AI and design automation: I invented a method for utility-based optimization of multi-level search-based stochastic design. I designed and implemented a program which designed pipelined microprocessors given a description of the desired instruction set.

Agoric systems: I independently invented the agoric control concept in the mid-1980's. Although unpublished at the time, I led a seminar and a student implementation effort in an attempt to develop it. I designed the programming language Emptors, an agoric variant of Actors. I designed, implemented, and published about Charles Smith, a system which used a combination of agoric and genetic techniques in automatic design.

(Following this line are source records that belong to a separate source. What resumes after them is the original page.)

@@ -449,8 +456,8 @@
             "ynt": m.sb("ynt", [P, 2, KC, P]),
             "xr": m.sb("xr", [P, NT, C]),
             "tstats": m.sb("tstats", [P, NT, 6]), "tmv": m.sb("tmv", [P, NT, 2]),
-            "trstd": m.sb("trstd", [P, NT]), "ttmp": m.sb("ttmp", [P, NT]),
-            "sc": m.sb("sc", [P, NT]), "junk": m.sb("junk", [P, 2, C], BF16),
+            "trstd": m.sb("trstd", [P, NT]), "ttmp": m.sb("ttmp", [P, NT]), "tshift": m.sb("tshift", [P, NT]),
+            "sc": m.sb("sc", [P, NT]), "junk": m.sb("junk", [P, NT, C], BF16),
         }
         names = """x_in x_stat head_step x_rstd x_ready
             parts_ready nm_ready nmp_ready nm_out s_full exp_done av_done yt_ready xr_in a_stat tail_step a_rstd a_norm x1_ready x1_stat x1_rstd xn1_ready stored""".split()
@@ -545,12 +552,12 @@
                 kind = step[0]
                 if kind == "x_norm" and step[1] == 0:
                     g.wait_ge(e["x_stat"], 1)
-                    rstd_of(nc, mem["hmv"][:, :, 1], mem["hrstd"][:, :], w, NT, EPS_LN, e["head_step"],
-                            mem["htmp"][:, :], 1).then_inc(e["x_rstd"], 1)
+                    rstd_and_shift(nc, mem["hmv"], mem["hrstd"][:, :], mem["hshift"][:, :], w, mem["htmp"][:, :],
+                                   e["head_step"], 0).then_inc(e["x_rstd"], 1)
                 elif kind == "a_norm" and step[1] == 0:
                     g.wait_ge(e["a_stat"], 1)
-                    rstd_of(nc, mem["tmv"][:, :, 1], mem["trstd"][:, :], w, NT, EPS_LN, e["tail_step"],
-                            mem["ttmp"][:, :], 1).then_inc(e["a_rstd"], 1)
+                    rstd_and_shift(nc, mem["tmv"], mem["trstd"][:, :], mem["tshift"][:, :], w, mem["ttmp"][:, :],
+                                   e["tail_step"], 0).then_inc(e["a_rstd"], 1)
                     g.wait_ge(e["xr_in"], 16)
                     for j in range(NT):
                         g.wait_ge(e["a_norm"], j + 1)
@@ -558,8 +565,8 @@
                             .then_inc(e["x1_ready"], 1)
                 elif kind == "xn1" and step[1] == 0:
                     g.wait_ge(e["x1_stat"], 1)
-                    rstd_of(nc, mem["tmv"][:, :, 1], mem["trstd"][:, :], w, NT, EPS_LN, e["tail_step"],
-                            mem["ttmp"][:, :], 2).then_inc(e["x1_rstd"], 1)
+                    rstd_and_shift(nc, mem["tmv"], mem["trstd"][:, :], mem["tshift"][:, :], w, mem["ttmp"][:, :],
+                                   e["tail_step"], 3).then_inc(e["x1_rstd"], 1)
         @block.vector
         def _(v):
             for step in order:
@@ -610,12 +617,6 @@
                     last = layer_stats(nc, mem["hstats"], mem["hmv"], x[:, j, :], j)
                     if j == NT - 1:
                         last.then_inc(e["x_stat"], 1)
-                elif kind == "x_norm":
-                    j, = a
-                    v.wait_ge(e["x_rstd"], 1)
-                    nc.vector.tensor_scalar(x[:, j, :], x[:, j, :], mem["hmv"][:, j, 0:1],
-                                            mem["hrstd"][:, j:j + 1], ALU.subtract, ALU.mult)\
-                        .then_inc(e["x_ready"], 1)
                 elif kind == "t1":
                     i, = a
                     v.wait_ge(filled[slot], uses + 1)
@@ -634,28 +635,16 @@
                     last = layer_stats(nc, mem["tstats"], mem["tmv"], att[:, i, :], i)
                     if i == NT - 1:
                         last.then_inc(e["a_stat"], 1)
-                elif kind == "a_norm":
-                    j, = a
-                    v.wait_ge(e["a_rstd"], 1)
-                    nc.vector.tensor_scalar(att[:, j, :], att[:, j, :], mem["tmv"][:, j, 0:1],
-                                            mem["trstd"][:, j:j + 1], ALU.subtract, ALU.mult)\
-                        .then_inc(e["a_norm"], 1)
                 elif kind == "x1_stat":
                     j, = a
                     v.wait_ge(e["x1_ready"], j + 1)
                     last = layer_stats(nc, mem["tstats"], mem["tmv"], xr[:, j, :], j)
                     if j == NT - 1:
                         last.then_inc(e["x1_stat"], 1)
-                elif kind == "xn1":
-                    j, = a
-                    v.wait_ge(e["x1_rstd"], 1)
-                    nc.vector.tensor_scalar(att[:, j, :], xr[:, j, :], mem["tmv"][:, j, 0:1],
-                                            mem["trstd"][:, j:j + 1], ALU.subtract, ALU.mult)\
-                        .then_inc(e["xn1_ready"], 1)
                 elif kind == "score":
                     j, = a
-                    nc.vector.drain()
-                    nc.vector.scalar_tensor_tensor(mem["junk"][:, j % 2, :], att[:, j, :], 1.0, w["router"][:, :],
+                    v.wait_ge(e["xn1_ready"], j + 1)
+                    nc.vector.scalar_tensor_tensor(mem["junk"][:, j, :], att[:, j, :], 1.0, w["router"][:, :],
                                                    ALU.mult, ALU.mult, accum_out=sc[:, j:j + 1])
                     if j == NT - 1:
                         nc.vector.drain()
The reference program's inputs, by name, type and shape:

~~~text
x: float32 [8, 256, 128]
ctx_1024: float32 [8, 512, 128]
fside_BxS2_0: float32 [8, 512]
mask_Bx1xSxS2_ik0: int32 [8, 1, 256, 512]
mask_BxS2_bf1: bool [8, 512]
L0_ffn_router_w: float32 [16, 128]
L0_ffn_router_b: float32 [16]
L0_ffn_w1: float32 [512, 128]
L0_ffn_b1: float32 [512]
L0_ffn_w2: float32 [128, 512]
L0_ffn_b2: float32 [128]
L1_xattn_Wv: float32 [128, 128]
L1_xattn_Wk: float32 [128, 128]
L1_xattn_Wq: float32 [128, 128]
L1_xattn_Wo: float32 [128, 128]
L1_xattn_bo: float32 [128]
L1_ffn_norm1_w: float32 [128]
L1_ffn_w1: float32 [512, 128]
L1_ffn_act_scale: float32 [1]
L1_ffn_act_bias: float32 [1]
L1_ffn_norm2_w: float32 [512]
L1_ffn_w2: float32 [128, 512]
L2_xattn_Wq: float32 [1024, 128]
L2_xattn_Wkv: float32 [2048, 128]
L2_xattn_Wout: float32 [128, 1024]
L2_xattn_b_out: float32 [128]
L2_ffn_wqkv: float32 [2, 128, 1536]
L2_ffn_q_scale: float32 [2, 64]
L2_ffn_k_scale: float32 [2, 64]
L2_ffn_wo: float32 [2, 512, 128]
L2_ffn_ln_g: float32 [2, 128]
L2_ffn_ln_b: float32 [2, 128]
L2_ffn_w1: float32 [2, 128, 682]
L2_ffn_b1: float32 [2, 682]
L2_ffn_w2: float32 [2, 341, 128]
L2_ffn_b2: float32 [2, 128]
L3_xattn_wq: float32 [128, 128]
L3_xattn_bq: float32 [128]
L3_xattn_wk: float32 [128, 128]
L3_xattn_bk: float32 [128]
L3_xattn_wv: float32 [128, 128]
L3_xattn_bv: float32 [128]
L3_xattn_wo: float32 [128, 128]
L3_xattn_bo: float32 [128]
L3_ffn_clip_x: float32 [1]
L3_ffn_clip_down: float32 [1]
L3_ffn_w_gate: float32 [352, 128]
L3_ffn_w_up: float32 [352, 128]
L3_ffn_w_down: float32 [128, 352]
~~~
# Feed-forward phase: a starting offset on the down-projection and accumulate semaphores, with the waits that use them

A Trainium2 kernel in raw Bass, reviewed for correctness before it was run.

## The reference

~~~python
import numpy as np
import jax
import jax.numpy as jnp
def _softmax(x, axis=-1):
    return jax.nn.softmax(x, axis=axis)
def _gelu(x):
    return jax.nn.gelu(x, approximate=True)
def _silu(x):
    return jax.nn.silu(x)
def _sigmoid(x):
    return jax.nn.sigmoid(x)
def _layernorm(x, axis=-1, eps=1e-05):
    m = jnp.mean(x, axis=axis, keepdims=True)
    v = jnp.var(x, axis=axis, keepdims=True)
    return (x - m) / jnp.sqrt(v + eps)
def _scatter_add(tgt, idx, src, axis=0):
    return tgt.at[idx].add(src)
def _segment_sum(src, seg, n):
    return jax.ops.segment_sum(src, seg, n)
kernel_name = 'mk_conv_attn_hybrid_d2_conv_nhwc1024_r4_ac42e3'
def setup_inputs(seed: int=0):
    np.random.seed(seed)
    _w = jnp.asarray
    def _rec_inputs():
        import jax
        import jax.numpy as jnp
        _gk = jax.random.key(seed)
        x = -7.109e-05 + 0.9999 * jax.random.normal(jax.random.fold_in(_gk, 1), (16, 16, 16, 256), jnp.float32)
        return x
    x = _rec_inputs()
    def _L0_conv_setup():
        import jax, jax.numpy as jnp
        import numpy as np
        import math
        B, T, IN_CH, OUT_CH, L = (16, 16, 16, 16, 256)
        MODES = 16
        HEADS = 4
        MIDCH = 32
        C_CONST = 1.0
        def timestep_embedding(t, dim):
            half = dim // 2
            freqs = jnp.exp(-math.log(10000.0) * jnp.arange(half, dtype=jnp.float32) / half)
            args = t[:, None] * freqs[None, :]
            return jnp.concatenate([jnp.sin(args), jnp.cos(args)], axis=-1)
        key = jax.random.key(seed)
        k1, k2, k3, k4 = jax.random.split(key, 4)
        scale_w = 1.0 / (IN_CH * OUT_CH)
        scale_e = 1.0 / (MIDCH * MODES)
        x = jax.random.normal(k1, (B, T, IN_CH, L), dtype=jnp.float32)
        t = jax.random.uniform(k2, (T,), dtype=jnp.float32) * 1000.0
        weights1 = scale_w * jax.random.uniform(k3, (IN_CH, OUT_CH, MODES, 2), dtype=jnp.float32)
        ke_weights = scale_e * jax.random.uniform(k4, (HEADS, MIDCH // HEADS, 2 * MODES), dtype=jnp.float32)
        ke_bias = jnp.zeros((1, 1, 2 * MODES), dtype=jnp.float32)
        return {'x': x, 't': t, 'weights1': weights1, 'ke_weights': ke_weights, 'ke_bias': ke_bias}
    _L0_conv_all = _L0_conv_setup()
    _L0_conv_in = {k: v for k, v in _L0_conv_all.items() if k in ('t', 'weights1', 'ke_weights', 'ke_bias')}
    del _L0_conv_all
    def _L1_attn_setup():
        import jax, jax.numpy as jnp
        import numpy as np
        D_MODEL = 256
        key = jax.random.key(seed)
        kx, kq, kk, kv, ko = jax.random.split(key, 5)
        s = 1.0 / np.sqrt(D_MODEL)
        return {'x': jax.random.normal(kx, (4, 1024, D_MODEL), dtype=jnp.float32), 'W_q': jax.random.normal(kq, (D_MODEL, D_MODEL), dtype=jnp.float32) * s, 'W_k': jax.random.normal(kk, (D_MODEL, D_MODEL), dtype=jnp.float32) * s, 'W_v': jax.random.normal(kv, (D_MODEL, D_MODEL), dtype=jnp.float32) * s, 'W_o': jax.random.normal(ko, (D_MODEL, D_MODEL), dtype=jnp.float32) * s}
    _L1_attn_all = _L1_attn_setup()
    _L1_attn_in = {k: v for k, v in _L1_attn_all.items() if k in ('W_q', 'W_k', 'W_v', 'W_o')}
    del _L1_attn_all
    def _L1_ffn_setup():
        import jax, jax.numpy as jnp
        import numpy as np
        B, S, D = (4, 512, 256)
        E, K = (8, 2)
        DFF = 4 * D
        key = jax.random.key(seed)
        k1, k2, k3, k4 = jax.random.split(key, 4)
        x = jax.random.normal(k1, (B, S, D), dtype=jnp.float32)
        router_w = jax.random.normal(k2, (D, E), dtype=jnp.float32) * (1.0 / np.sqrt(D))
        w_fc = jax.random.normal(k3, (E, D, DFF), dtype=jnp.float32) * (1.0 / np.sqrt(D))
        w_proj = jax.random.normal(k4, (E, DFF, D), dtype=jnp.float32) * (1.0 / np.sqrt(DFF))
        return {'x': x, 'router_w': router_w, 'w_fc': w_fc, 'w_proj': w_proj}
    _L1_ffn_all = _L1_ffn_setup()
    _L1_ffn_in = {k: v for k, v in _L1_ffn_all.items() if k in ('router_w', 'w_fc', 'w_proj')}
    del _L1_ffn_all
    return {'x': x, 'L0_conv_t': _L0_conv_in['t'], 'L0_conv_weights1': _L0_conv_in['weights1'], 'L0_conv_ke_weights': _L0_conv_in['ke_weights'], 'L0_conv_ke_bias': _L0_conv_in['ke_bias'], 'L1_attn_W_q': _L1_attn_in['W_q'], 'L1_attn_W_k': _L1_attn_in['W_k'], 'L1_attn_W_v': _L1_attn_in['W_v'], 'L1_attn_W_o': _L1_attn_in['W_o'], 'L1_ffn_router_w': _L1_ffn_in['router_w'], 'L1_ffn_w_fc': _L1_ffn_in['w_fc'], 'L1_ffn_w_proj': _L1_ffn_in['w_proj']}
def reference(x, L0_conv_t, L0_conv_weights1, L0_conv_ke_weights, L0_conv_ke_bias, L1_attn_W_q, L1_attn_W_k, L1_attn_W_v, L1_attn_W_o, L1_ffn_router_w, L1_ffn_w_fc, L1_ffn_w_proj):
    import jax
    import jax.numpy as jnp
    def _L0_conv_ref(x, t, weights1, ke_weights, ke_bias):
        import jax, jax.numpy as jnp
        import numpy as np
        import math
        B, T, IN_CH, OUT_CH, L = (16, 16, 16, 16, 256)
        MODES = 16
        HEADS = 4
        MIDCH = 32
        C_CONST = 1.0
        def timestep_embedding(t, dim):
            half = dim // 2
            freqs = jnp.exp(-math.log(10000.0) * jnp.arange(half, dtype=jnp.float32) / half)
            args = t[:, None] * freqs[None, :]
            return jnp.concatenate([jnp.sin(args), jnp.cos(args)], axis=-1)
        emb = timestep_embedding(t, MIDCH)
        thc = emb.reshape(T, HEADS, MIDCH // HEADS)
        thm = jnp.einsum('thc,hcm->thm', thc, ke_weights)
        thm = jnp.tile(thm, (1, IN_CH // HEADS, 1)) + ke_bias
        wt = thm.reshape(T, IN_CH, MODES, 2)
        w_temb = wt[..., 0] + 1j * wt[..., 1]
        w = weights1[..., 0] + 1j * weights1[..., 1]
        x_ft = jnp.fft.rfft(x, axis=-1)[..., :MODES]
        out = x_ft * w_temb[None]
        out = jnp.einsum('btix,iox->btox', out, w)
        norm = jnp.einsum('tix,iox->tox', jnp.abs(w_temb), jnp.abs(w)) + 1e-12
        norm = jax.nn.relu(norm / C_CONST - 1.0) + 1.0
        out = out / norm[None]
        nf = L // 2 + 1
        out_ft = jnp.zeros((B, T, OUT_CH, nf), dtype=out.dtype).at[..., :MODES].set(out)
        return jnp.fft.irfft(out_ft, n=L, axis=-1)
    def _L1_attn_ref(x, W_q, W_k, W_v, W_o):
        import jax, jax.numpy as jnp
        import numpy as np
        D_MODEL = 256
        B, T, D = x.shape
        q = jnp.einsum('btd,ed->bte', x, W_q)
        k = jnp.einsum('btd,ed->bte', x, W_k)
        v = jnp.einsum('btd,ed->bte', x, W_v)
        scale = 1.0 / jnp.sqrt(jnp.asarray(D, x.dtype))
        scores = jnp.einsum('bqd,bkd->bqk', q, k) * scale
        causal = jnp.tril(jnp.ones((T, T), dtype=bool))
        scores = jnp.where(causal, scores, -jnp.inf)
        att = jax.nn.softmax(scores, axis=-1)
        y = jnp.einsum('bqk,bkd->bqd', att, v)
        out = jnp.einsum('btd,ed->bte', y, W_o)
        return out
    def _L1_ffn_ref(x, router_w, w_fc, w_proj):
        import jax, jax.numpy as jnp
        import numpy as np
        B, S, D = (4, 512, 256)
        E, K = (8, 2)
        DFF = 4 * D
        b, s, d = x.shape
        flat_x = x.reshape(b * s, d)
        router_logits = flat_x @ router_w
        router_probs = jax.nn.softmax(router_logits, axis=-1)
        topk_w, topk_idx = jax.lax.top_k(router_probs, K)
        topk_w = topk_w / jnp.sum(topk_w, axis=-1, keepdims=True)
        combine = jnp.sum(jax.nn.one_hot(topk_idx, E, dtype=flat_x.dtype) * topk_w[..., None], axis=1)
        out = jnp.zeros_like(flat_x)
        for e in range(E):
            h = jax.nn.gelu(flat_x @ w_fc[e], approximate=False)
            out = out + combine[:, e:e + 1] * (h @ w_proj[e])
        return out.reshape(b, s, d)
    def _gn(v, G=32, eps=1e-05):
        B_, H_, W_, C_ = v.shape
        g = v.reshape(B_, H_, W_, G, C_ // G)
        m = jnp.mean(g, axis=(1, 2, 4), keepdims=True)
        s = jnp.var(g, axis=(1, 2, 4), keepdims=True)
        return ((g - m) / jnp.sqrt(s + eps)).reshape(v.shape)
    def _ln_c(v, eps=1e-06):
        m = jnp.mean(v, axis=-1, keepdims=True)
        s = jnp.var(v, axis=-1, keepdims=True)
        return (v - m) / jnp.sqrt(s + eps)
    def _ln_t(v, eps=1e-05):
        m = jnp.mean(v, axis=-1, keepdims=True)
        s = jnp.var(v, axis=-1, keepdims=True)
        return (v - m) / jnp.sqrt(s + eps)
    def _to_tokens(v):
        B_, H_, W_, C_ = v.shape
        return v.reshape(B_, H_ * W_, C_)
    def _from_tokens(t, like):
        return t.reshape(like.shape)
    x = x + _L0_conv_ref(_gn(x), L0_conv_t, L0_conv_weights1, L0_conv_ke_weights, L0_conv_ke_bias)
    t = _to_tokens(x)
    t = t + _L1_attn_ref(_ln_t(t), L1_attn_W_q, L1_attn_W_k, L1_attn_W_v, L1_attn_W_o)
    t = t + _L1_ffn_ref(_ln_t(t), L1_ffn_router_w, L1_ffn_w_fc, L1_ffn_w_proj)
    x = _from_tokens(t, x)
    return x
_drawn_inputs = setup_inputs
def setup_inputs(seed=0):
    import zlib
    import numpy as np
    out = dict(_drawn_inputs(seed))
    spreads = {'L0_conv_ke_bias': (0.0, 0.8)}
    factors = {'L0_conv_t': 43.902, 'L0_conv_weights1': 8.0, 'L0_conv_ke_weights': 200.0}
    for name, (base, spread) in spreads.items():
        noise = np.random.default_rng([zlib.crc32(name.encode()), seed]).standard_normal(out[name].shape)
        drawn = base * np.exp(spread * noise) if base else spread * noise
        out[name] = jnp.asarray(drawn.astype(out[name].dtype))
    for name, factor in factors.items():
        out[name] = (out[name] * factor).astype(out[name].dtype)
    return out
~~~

Nanotechnology and futurism: I am best known in the popular science world for my inventions involving nanotechology. Foremost among these is Utility Fog, one of the earliest but also the most thoroughgoing of the robot swarm/intelligent material concepts. (It was developed enough to be the subject of an invited technical talk at NASA Ames.) More recently I have received attention for the "Hall Tower", an advanced low-cost orbital-launch concept.

Machine Ethics: My paper "Ethics for Machines", published on the WWW in 2000, is one of the seminal works in the cross-disciplinary field of machine ethics. This is the subject of my latest book, Beyond AI.